Dataset excerpts
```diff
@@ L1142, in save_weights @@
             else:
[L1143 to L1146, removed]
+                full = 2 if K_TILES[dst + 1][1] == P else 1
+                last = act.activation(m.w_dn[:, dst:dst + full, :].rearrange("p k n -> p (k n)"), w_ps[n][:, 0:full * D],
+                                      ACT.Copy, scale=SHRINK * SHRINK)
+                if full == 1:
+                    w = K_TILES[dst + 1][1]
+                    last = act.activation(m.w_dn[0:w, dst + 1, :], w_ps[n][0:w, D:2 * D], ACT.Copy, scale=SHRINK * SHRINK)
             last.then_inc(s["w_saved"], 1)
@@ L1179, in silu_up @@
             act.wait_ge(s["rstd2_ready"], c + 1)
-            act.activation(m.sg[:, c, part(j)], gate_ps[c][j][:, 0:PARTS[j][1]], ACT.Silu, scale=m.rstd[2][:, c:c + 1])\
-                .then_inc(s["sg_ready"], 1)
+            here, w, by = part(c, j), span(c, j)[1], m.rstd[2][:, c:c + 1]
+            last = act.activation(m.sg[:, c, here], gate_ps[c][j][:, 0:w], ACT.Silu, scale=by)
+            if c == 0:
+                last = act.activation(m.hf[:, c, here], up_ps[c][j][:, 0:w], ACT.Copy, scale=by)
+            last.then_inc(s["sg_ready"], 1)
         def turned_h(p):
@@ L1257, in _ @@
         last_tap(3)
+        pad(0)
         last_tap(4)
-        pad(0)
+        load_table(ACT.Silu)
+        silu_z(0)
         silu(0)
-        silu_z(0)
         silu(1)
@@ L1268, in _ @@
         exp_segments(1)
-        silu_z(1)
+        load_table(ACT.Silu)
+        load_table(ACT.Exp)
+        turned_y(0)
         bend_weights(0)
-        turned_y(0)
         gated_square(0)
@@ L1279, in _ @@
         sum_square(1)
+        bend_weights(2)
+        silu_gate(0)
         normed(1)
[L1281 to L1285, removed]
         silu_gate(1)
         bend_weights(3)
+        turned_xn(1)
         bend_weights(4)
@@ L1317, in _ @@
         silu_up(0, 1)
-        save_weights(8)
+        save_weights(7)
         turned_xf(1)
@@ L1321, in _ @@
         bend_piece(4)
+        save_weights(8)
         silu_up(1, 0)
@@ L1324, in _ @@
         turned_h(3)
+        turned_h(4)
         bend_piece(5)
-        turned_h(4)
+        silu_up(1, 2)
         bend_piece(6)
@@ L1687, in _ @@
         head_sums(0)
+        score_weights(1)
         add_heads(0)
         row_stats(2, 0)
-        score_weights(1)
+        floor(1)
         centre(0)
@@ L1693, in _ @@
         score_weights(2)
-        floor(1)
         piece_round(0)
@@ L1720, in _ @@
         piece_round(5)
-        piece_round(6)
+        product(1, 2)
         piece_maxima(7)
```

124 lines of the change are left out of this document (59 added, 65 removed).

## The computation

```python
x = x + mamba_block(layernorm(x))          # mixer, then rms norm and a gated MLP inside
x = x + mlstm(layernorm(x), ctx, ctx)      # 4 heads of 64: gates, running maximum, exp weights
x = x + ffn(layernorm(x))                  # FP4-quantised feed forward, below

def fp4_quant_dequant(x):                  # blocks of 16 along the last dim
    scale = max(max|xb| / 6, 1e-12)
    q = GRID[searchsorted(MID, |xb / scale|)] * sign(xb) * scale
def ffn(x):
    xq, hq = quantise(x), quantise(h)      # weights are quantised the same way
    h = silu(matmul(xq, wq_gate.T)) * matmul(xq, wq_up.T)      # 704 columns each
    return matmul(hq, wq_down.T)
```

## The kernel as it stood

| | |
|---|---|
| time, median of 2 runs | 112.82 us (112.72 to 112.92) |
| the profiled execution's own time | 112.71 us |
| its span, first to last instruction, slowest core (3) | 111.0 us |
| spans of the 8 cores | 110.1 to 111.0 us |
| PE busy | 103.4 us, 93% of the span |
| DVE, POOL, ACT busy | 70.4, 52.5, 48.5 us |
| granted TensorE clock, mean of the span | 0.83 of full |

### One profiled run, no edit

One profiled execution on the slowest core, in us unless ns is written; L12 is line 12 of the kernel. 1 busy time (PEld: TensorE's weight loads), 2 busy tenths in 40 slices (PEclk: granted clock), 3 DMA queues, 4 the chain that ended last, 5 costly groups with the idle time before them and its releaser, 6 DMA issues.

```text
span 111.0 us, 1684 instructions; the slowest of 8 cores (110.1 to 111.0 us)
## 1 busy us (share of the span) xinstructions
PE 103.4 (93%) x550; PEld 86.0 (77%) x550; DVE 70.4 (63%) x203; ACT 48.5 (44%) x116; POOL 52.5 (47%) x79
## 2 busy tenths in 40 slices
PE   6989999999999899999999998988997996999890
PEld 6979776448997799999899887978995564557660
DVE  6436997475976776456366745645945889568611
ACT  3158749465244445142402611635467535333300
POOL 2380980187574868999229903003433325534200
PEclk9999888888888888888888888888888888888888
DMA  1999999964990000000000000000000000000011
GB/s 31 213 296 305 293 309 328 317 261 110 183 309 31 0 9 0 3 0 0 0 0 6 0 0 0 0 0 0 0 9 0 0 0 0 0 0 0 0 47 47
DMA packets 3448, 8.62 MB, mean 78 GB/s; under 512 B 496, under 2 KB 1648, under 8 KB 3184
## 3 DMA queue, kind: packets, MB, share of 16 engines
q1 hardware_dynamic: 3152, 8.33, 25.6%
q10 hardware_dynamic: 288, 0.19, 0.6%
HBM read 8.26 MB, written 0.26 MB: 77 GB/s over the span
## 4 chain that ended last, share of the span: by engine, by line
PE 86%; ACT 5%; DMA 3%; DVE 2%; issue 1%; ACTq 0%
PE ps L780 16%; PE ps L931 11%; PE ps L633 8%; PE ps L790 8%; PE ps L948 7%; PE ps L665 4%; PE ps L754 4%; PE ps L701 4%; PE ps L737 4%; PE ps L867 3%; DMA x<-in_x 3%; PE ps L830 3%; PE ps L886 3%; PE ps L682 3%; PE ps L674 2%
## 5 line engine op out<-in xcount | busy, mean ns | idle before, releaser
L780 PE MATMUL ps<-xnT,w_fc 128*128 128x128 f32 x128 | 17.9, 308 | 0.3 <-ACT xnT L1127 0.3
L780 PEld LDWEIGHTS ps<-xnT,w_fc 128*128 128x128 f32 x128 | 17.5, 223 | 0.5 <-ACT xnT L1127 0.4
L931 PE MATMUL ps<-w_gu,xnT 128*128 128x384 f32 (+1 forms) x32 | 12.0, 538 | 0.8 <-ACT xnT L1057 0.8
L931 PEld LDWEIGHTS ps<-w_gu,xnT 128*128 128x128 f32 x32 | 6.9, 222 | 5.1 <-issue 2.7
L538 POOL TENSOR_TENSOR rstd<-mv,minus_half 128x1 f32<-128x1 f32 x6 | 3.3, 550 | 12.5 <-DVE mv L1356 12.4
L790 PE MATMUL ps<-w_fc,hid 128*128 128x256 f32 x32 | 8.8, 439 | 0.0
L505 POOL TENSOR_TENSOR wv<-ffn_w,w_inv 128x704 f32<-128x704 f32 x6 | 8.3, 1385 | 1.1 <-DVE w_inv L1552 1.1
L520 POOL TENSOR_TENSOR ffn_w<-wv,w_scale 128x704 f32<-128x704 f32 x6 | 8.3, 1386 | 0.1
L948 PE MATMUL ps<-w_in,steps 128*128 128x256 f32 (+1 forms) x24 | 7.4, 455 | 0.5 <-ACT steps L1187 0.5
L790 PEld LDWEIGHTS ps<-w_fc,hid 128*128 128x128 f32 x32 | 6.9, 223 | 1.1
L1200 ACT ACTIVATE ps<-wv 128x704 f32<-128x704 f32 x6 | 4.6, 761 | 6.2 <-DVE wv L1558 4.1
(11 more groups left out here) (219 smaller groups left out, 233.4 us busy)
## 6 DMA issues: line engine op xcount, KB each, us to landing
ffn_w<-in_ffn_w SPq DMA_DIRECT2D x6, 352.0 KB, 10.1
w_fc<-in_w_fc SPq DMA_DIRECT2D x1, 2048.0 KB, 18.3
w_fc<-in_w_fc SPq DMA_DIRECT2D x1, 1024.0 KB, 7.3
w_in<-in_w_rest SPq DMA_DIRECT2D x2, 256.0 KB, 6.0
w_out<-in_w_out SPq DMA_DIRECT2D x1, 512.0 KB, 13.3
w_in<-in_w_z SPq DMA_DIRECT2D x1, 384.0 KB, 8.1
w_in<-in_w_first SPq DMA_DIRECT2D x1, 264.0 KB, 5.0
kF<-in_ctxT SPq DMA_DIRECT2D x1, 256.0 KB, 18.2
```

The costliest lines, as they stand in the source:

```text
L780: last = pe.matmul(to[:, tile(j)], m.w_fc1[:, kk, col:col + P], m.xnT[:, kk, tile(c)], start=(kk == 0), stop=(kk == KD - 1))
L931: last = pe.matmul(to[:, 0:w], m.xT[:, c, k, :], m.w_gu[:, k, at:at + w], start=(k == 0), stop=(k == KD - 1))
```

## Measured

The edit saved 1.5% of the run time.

● **THE TASK**
Scan the data for the string "tenths" and copy each line in which it occurs.

● **RESULT OF THIS EXERCISE**
One profiled execution on the slowest core, in us unless ns is written; L12 is line 12 of the kernel. 1 busy time (PEld: TensorE's weight loads), 2 busy tenths in 40 slices (PEclk: granted clock), 3 DMA queues, 4 the chain that ended last, 5 costly groups with the idle time before them and its releaser, 6 DMA issues.
## 2 busy tenths in 40 slices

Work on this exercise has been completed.